Geis, who works the Northwest region of Iowa, placing DuPont’s herbicide products with retail, says soybean growers need to stay ahead of the game when it comes to waterhemp.

“A big thing we’re promoting with retailers that’s a bit different from the past couple years is to try and get ahead of the waterhemp problem on soybeans,” Geis explains. “As such we’re recommending residual products early in the season plus more residual products later — we do this routinely in corn.

“We’re talking preemergence and then a postemergence at V3-V4, somewhere in that stage on soybeans. It’s for extending residual control — the products that we have in the market, some will only kill the weeds that are there today but a weed that comes in tomorrow, it’s home free, requiring another application. And then the day after that it’s another application.”

WinField US

Steve Barnhart, an Iowa-based Agronomy Manager that I spoke with at the Shoreview, MN-based crop protection company’s climate-controlled booth, was making the 2016 Farm Progress Show his swan song, having announced his impending retirement.

WinField booth Farm Progress

Farm Progress attendees walk to the climate-controlled WinField exhibit at the 2016 show.

Barnhart said that in his territory giant ragweed, marestail, kochia, and “a little Palmer too,” were the most common herbicide-resistant weed species his growers encountered in 2016, with glyphosate-resistant Kochia proving a bit more difficult to manage than in years past.

“It (Kochia) has always been hard to control with Roundup but in Western Kansas they’ve been fighting it with dicamba for so long it’s actually resistant to dicamba now,” Barnhart said.

Going into 2017 Barnhart sees resistant waterhemp continuing to give growers headaches unless they catch it when it’s small.

“Waterhemp is the biggest issue and the biggest thing is don’t let it get out of the ground,” he explained. “Once it’s out of the ground you’ve got a major challenge ahead of you, so we need to concentrate on getting the right residuals out there in the right combination, if we’re going to get consistent control that’s what we have to do. It doesn’t necessarily have to be the most expensive herbicide program to be efficacious, but the cheapest program is rarely efficacious.”

Valent U.S.A.

We sat down with Dawn Refsell, Manager, Field Development, Midwest Commercial Unit, at the Valent booth and asked what she had been hearing thus far at the show regarding weed resistance and growers looking for solutions.

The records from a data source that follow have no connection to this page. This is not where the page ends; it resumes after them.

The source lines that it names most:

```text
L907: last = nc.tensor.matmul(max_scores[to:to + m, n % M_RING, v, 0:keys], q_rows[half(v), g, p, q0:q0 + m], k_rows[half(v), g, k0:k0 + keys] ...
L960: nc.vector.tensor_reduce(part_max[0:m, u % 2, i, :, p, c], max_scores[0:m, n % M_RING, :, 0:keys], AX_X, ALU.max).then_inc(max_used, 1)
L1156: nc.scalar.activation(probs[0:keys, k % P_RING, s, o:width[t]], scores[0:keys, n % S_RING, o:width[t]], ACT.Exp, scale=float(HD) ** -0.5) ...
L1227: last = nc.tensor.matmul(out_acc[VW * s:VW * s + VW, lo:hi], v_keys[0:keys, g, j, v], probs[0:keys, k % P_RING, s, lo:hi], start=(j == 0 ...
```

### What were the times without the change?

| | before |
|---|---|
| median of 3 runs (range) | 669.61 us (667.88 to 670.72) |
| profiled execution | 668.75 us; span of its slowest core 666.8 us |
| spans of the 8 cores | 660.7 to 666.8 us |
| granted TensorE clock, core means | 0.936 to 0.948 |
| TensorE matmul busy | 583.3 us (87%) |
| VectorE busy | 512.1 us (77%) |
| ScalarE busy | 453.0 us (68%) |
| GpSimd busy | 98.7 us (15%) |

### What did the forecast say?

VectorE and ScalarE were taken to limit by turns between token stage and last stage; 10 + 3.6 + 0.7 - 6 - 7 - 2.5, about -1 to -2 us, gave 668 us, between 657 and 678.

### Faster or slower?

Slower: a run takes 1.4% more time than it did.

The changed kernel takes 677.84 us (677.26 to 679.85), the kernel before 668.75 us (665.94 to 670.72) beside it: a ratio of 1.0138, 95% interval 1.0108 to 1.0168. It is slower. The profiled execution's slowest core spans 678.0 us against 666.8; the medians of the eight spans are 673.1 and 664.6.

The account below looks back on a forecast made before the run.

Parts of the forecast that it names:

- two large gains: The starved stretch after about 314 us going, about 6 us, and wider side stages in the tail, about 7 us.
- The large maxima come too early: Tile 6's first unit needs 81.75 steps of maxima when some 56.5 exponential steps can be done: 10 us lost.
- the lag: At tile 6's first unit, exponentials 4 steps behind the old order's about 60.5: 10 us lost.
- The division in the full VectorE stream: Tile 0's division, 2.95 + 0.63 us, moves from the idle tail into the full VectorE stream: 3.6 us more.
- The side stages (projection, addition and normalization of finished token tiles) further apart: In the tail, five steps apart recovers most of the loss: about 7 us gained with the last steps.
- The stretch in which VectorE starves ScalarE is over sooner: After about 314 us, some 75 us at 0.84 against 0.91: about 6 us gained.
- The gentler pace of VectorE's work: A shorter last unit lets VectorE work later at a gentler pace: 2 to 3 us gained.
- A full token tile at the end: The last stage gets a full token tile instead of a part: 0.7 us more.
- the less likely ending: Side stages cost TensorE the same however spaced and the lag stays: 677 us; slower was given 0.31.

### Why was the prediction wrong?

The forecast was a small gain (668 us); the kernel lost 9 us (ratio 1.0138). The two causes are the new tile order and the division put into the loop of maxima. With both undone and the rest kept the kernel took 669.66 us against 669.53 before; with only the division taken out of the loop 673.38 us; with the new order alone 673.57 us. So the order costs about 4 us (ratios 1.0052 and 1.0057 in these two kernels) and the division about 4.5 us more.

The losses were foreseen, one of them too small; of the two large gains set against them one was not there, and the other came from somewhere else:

“A lot of the conversations we are hearing so far at Farm Progress this year is: ‘I am using a pre but I need more residual,’” she recalled. “They are knowing that they need the residual, it’s taking the pressure off the post-applications, but they want flexibility in their post timing and they’re not getting it — everything is coming in as a rescue (treatment). And they don’t want to have to spray large weeds post-emergence so the mindset is there that they want to invest on that preemergence product up front rather than having to come back and rescue.”

Refsell works out of Lathrop, MO, and said that regarding her territory and herbicide-resistant weeds “Missouri is a disaster. Around St. Louis, Illinois area, come across 70, up to 72, that kind of triangle there, is kind of a mess. Northern Indiana basically from Indianapolis north towards Chicago — WOW. Palmer EVERYWHERE.”

Looking back on her experience in 2016, Refsell also witnessed an uptick in volunteer corn escapes.

“For some reason, there were a lot of people that didn’t want to control their volunteer corn this year? That was one of the areas of cutting cost — controlling volunteer corn. Very noticeable driving around the Midwest,” she said.

We also asked Refsell what message she had for growers that are thinking about cutting back even further on herbicide spends in 2017.

“To me it’s all about your return-on-investment,” she said. “Weed management is essential for crop yield; in order to get a yield you must manage your weeds. So look at your weed management plan as a whole and determine where you are getting your best return on investment. And it’s clearly at the beginning with that residual. And so, if you’re going to look at cutting costs, don’t cut it where you’re getting the best return on investment. Continue to invest in your residual and then reevaluate your post-applications.”